President Obama delivered a speech at George Washington University earlier this week outlining plans to address the government’s significant debt burden. While the speech contained a lot of political rhetoric, there were several specific things mentioned that could impact public companies. As a result, these are the two potential ways to profit from potential upcoming spending cuts.
Time to be Defensive on Defense Stocks
With plans to cut some $400 billion on security spending over a 10-year period, President Obama’s proposed budget cuts could dramatically curtail funding for many defense contractors. Military spending worldwide also grew more slowly in 2010 than 2009, according to a recent report by the Stockholm International Peace Research Institute.
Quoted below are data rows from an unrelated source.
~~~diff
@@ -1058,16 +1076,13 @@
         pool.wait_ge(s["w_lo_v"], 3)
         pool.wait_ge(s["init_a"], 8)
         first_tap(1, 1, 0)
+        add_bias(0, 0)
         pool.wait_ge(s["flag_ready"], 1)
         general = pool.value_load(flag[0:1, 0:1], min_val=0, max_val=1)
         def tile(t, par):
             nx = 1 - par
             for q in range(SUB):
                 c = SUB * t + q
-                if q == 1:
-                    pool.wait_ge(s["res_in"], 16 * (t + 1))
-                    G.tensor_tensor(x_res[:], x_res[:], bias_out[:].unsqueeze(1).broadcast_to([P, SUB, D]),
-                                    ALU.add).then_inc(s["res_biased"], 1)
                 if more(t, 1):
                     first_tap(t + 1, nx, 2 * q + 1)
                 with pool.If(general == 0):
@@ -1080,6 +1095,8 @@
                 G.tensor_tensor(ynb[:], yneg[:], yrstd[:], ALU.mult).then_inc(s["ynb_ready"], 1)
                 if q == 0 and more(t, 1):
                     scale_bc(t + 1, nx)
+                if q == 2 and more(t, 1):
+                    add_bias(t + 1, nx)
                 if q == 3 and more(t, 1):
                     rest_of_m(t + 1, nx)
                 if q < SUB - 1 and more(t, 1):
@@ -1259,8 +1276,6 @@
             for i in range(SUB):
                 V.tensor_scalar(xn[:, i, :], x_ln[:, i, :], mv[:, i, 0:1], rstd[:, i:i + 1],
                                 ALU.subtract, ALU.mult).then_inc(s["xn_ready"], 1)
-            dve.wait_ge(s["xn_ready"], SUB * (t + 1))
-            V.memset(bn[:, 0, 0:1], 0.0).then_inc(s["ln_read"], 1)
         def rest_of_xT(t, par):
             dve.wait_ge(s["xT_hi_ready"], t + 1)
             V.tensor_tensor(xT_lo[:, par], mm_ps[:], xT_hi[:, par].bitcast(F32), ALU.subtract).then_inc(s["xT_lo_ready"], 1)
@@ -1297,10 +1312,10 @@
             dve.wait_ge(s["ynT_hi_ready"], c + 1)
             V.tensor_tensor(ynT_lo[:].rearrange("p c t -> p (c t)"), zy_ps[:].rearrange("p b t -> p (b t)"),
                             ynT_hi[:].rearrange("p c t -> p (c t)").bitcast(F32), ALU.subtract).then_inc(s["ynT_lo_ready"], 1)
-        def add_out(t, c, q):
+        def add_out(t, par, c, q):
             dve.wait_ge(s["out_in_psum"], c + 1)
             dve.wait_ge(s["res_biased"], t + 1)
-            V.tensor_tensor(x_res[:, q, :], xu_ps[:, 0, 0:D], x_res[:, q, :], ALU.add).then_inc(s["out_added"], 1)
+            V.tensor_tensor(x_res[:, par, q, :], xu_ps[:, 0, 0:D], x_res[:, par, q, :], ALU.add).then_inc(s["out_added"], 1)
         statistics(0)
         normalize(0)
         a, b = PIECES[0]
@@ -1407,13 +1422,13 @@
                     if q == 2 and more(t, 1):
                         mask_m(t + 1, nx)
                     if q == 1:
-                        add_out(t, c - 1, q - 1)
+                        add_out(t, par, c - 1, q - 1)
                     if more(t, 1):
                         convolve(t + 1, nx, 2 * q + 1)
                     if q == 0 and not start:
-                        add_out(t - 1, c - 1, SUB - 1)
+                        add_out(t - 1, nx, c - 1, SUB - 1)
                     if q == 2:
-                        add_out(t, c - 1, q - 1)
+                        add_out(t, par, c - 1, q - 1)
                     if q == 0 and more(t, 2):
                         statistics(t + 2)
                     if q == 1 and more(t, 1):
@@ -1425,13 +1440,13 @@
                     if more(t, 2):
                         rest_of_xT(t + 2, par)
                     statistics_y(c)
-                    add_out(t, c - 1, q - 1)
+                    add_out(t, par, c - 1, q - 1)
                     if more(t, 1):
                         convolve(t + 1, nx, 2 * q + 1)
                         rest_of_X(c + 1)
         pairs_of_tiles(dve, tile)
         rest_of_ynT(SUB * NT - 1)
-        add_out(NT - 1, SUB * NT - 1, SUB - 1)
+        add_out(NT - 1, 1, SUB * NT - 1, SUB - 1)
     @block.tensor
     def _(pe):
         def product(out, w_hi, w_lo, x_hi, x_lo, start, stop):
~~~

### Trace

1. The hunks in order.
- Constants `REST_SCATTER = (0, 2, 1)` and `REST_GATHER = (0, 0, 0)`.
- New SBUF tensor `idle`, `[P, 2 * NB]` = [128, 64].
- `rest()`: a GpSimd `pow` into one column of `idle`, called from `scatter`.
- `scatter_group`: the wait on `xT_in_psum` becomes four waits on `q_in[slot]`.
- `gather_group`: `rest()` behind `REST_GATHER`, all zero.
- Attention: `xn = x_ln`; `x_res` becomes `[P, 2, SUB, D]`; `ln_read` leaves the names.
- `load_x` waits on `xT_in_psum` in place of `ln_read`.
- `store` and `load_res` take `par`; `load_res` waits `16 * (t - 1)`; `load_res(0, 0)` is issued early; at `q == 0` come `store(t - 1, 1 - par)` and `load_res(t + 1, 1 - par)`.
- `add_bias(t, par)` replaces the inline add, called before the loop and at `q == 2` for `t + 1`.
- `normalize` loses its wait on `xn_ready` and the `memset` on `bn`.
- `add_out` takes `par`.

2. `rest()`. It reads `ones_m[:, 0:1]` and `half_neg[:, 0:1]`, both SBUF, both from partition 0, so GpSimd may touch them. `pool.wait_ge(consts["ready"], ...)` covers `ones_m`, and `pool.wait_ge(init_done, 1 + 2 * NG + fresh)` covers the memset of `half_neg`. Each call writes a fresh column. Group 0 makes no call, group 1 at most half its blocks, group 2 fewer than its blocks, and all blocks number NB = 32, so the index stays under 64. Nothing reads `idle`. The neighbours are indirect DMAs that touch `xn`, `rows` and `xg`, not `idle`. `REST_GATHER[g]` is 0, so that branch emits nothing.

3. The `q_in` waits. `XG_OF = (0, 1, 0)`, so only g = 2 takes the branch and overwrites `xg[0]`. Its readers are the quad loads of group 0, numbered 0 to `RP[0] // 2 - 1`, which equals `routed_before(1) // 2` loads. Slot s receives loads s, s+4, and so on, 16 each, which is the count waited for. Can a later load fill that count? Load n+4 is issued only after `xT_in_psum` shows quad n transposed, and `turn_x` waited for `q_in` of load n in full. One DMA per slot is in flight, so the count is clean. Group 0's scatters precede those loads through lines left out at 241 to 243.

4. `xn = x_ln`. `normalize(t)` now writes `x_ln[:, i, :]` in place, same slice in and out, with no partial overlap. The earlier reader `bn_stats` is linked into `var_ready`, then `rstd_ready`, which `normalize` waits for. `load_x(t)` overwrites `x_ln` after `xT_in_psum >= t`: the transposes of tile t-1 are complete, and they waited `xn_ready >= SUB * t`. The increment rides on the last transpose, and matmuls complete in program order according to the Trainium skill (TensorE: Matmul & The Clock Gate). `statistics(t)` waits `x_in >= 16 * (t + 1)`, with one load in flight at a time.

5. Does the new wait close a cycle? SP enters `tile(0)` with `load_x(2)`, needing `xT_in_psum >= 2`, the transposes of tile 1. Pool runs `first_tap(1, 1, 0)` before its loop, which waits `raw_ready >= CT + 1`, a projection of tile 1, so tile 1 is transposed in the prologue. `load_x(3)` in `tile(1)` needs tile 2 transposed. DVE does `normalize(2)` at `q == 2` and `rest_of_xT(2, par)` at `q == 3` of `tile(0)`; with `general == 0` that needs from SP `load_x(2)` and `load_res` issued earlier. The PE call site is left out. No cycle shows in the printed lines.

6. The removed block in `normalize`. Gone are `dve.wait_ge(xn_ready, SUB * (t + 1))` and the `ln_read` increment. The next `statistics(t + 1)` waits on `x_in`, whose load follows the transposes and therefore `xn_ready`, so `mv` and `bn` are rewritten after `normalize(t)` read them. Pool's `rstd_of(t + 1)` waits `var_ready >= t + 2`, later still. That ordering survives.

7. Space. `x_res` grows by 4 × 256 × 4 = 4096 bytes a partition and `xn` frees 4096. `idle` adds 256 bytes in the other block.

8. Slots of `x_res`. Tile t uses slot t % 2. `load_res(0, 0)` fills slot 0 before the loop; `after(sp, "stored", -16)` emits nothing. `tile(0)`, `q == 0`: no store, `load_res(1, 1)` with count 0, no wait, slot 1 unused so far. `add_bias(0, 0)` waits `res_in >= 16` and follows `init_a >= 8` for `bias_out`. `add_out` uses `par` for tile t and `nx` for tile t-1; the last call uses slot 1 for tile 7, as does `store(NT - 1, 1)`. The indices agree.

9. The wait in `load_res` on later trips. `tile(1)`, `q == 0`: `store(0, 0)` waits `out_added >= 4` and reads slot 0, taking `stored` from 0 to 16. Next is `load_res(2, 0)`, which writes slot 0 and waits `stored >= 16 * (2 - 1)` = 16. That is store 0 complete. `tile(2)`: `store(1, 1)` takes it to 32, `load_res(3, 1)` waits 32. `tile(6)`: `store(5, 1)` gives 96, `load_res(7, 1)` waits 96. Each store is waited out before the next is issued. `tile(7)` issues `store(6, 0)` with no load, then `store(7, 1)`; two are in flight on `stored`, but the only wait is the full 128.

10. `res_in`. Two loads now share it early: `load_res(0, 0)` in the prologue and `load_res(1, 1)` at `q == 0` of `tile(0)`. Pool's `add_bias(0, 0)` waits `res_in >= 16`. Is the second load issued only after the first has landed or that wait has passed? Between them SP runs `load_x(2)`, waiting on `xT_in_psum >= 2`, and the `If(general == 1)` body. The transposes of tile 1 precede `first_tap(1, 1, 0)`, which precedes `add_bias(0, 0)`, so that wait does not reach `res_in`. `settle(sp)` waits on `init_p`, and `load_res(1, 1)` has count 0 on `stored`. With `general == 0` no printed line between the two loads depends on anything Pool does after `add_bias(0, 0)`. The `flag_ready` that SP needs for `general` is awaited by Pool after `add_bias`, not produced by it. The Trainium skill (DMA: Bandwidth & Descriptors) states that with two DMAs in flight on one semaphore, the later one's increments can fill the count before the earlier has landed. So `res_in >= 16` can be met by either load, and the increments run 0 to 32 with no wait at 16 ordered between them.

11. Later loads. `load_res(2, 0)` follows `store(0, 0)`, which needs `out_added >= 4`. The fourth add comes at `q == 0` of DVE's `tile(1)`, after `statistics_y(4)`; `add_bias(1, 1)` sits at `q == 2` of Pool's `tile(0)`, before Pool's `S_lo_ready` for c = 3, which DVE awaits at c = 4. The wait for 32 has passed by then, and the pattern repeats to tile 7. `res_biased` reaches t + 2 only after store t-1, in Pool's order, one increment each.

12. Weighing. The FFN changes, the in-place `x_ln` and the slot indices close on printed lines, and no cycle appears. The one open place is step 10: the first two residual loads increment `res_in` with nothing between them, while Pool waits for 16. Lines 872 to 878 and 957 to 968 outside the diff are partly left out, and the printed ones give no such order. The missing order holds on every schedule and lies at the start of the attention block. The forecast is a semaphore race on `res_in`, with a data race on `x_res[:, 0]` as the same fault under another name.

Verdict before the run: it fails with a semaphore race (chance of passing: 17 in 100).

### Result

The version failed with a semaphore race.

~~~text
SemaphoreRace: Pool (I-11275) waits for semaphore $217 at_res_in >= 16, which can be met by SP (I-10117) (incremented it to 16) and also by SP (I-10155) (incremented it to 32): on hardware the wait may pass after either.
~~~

Many analysts like Goldman Sachs echoed these concerns, saying that defense cuts similar to deeper than the revisions in 2011 are likely for 2012, and reiterated its Sell ratings on L-3 Communications (NYSE:LLL), Lockheed Martin (NYSE:LMT) and Northrop Grumman (NYSE:NOC). However, defense stocks, as measured by ETFs like iShares Dow Jones U.S. Aerospace & Defense (NYSEARCA:ITA) are still trading up year-to-date.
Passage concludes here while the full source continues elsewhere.